• **Stored entries**:
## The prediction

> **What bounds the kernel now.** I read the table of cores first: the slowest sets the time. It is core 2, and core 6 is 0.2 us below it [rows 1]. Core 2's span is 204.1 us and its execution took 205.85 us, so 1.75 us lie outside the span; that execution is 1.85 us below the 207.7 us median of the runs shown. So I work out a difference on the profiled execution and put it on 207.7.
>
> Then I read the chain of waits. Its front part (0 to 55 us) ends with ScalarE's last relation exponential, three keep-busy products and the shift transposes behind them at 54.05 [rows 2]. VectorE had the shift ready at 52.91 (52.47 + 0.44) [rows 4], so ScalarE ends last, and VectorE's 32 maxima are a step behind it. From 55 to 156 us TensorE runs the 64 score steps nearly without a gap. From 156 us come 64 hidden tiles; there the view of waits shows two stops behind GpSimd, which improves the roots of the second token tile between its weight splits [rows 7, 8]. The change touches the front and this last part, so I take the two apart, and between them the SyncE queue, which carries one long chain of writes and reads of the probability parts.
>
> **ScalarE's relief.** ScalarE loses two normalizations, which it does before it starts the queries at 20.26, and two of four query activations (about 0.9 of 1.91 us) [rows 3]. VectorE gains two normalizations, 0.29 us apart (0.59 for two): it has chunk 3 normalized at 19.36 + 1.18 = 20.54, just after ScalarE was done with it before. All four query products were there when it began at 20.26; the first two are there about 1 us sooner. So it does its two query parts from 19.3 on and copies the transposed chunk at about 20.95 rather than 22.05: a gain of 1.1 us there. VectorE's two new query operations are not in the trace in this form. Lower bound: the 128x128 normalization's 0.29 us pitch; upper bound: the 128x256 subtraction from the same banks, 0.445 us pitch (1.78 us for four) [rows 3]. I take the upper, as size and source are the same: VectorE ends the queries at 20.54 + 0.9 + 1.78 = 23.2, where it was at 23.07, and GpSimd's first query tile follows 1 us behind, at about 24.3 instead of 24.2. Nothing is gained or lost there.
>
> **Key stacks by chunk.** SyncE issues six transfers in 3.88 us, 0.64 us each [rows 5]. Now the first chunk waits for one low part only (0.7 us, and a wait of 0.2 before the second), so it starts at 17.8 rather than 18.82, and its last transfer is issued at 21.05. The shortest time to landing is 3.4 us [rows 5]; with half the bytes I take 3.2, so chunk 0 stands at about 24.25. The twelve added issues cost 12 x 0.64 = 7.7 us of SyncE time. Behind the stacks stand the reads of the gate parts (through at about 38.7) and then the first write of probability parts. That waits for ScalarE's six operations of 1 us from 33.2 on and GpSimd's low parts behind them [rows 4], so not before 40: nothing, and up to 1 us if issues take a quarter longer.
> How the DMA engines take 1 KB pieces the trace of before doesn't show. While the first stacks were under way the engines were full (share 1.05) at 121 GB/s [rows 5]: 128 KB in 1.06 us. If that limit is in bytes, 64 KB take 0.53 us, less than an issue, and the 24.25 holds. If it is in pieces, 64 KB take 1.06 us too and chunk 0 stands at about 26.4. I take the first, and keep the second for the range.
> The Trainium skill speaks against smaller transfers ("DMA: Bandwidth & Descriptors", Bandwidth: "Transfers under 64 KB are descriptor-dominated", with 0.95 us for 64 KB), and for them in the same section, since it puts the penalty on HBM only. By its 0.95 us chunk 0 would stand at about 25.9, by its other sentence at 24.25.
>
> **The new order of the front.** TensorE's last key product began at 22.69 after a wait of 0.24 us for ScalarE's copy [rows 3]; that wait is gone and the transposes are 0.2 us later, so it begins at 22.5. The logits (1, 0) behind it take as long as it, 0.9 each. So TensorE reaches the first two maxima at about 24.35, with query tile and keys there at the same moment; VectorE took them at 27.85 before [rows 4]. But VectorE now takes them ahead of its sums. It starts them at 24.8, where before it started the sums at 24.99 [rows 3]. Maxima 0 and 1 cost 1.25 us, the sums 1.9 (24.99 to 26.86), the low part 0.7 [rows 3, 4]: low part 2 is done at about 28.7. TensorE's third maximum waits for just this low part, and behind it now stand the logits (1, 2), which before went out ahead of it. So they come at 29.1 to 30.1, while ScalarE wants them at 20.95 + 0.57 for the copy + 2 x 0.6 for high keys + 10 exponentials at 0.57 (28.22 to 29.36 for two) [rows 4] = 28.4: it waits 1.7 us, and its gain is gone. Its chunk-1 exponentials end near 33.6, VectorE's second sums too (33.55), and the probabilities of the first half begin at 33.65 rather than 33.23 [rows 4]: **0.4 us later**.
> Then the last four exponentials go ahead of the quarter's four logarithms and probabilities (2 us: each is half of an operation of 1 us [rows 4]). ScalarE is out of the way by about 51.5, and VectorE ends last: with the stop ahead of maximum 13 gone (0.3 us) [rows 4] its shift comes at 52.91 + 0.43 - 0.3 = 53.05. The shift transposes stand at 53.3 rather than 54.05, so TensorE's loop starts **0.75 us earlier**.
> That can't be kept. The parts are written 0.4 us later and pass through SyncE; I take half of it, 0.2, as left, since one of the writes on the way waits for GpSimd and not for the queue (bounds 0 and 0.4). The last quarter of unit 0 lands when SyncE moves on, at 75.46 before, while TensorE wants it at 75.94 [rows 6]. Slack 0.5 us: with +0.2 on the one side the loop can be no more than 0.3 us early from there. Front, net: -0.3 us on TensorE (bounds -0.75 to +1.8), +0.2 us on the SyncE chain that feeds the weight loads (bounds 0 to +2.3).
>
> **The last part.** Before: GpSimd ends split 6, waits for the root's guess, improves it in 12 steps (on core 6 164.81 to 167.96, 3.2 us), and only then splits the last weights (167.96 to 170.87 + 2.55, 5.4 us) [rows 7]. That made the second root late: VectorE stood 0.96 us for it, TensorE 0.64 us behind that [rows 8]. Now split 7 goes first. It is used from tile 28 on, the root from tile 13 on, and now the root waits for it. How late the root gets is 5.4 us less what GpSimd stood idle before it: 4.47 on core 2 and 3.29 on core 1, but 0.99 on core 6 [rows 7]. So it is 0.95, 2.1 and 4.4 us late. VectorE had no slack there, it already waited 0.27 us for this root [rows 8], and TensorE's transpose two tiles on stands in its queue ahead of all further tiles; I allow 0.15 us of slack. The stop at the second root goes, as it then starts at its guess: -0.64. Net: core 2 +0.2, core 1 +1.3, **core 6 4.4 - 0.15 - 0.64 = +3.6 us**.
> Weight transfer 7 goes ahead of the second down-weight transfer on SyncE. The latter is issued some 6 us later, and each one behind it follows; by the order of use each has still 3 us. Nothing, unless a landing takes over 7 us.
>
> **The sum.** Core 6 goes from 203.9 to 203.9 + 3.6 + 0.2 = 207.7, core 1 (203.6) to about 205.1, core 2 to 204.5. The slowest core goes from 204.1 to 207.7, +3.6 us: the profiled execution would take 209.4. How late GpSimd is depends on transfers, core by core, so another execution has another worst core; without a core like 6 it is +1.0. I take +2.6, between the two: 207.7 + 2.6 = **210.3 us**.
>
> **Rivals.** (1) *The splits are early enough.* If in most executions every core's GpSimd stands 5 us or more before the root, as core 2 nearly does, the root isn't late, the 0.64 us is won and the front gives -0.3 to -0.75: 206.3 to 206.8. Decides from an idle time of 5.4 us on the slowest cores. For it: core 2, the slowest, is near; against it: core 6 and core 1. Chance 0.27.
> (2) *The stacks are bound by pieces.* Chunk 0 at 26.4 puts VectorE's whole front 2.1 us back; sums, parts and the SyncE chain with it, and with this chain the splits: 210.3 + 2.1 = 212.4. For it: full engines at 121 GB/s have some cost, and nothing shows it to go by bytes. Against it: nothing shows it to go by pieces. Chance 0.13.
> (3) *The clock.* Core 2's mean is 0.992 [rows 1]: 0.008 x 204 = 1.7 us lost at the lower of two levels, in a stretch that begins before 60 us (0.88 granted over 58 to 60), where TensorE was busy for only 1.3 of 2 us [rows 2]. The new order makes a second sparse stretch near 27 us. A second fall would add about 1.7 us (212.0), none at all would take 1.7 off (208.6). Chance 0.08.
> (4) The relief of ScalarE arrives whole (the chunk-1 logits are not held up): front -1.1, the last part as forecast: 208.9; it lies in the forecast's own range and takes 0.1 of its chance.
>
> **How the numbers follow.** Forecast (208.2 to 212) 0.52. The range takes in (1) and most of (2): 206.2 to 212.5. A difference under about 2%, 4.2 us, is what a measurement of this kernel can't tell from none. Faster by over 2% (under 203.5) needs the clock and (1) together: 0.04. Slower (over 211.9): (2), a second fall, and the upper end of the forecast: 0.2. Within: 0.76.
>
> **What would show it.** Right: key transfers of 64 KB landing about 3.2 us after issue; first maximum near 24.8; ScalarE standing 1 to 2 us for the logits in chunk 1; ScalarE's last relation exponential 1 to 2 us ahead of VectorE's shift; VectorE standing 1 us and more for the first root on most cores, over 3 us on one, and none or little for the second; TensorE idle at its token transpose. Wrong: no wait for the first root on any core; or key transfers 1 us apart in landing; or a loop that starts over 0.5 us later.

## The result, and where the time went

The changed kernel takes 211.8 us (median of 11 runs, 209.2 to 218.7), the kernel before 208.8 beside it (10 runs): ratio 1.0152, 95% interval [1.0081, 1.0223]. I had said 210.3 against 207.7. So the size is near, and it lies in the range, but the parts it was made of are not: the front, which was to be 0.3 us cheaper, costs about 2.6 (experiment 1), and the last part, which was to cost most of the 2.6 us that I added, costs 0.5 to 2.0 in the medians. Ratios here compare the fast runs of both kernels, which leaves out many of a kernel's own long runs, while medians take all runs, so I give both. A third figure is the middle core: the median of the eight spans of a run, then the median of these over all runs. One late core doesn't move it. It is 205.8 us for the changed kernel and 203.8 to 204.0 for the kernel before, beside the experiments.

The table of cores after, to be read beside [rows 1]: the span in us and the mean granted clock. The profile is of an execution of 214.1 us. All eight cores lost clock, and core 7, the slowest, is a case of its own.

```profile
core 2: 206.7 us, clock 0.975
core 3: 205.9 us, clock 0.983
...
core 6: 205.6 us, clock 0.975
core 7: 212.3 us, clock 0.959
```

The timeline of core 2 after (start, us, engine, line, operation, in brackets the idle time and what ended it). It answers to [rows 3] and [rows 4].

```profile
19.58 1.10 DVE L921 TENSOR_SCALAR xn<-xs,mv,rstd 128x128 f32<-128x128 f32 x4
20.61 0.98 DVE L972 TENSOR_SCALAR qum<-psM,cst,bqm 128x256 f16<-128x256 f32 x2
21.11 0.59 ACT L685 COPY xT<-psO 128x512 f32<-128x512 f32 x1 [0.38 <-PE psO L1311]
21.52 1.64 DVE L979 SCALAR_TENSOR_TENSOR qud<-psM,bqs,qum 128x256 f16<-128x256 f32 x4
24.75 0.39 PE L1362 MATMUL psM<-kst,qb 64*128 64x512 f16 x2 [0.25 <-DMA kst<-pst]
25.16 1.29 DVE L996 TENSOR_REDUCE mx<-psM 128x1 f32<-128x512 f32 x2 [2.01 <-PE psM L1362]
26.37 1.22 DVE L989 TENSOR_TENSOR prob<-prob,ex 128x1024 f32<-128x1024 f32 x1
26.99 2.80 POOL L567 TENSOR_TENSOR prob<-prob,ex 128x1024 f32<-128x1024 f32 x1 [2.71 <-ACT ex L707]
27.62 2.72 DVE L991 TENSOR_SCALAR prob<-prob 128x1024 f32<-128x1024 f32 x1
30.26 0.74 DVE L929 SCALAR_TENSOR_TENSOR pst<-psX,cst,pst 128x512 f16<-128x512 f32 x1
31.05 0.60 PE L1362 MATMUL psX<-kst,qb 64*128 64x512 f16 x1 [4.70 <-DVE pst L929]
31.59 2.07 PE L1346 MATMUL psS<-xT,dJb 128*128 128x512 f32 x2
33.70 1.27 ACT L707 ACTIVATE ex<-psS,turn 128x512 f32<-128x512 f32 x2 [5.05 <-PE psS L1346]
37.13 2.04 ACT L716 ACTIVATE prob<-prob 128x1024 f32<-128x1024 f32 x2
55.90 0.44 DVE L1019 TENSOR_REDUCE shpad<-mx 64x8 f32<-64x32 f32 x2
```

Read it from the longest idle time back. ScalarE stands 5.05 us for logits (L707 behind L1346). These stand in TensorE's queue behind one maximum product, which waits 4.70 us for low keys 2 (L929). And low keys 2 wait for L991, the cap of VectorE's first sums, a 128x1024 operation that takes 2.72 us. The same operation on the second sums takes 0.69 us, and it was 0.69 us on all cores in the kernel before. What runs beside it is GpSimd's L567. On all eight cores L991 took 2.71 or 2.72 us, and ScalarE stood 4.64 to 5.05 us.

• **Your objective**:
Scan the records above for the word "mean". Copy each line that has it.

• **Completed exercise**:
> (3) *The clock.* Core 2's mean is 0.992 [rows 1]: 0.008 x 204 = 1.7 us lost at the lower of two levels, in a stretch that begins before 60 us (0.88 granted over 58 to 60), where TensorE was busy for only 1.3 of 2 us [rows 2]. The new order makes a second sparse stretch near 27 us. A second fall would add about 1.7 us (212.0), none at all would take 1.7 off (208.6). Chance 0.08.
The table of cores after, to be read beside [rows 1]: the span in us and the mean granted clock. The profile is of an execution of 214.1 us. All eight cores lost clock, and core 7, the slowest, is a case of its own.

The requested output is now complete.